Und wenn dann nicht der eine oder andere gestorben ist, dann leben sie noch heute - jeder für sich.


"to eat the cake and keep it"
oder auch
"dusch mich aber mach mich nicht nass"

aber vielleicht sehe ich es ja auch zu eng.
Chacun à sa facon...!

In dem Sinne - schönes Wochenende.
Ich gehe allein im Schulgarten spazieren.
donkey
Geschrieben am: 15.05.2009 18:17  Aktualisiert: 15.05.2009 20:15
User seit: 18.10.2007
aus:
Beiträge: 1141
 Re: Erika Weder- Meine Wohnung? Deine Wohnung?
Ermutigend, dass Liebe alterslos ist....

Wohnung wann, wie, wo auch immer:

Der Start in ein gemeinsanes Leben.


Rinchen
Geschrieben am: 15.05.2009 14:28  Aktualisiert: 15.05.2009 20:14
User seit: 02.11.2005
aus:
Beiträge: 4727
 Re: Erika Weder- Meine Wohnung? Deine Wohnung?
... ein wunderbarer Beginn - und wie geht es weiter?
Aber - warum rufen sich die Beiden morgens nicht an? Ist ein liebevoll gesummtes .... der Kaffee ist fertig .... nicht viel zärtlicher als eine E-mail?

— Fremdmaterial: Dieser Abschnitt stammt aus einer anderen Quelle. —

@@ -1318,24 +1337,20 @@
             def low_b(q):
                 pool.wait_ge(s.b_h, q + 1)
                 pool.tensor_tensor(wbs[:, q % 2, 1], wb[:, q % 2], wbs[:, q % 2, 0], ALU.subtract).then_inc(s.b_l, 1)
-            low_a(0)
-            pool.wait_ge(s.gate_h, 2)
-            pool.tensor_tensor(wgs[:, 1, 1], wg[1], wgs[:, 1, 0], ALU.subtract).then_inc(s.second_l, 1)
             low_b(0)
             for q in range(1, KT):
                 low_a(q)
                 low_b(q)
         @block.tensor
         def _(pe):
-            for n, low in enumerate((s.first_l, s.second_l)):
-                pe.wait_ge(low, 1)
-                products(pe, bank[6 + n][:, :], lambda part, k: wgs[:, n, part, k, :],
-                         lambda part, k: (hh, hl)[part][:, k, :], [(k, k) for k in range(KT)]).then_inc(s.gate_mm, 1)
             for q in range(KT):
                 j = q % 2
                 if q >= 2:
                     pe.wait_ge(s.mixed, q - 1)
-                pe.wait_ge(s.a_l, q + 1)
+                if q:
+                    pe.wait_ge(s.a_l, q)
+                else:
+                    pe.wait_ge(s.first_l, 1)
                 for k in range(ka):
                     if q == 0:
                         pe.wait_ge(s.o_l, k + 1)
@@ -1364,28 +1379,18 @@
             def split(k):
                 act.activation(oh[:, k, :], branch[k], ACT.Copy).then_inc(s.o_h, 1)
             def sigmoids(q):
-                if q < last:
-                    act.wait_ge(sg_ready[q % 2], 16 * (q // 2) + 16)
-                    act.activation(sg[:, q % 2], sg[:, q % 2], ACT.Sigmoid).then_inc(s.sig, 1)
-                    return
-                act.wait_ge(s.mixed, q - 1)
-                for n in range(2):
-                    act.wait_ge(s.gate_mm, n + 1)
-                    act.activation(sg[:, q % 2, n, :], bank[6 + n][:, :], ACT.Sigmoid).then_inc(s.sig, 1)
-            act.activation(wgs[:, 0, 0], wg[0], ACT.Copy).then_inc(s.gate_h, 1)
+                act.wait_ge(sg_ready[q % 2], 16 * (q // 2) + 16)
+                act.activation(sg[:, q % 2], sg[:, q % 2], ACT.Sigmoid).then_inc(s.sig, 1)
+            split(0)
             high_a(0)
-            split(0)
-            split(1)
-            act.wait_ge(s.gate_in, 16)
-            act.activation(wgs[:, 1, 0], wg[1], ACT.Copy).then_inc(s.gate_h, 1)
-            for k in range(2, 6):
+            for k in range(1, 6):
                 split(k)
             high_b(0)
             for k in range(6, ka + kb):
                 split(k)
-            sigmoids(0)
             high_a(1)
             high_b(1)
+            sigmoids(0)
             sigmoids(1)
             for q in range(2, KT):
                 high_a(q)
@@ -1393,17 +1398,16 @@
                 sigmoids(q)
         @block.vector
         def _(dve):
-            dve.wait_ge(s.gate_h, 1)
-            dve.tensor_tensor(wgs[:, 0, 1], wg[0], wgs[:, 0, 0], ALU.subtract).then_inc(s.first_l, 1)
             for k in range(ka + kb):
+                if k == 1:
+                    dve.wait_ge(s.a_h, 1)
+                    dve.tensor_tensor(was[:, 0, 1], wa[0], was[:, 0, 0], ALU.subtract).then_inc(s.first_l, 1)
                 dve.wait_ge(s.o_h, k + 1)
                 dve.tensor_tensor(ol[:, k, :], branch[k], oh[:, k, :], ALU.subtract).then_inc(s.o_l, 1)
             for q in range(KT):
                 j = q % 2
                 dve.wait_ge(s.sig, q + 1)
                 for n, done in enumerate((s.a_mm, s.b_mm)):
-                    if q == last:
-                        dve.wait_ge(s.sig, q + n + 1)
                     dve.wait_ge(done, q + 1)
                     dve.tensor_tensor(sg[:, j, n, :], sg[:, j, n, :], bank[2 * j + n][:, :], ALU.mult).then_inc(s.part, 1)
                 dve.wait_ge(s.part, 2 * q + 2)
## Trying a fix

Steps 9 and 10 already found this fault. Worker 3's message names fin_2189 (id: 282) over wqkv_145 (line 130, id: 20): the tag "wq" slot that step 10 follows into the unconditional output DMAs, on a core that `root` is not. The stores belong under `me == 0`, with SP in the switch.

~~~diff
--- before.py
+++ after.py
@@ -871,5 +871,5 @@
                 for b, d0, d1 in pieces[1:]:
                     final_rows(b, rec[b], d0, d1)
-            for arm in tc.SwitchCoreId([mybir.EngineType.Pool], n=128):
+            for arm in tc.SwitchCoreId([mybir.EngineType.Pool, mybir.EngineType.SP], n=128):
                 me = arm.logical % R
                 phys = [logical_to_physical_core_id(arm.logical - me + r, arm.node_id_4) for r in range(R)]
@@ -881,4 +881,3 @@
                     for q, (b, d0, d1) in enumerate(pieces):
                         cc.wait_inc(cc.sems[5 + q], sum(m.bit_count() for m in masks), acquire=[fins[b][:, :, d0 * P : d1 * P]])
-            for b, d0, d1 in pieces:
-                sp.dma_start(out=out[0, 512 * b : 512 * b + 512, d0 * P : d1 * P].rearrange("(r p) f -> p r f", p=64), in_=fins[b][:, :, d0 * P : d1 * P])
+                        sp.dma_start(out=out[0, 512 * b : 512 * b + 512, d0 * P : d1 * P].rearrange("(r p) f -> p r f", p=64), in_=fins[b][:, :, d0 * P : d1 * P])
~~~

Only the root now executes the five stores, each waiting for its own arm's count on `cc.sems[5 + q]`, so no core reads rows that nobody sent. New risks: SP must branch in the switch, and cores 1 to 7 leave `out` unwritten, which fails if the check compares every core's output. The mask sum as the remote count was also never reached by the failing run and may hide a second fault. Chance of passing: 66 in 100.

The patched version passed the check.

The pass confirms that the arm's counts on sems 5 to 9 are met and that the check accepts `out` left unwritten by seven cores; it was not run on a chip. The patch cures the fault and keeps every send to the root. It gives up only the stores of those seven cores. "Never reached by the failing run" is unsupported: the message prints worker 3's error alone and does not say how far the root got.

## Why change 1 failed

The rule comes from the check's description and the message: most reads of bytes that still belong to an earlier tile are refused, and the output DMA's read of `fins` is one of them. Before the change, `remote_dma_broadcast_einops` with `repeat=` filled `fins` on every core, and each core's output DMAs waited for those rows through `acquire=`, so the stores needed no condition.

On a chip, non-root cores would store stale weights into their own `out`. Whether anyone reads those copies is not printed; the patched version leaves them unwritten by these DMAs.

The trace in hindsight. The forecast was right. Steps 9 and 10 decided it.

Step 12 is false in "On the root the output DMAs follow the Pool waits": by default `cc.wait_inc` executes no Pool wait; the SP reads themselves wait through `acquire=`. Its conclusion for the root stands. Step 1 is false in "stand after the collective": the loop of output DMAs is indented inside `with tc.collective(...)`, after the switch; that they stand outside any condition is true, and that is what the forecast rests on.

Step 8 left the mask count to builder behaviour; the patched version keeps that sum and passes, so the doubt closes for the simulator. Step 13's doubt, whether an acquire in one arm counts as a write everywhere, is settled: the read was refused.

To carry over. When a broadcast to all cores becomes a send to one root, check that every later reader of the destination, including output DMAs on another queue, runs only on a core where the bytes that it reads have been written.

Den Beiden alles Glück der Welt - Erika geniesse jeden Tag.

Liebe Grüsse vom Rinchen
Gast
Geschrieben am: 15.05.2009 09:19  Aktualisiert: 15.05.2009 10:56
 Re: Erika Weder- Meine Wohnung? Deine Wohnung?
Eine richtig schöne Geschichte (Tatsachenbericht?) hast du da geschrieben.
Ich wünsche Karl und Elisabeth, dass sie sich noch ganz viele Jahre so liebevolle E-mails schreiben können.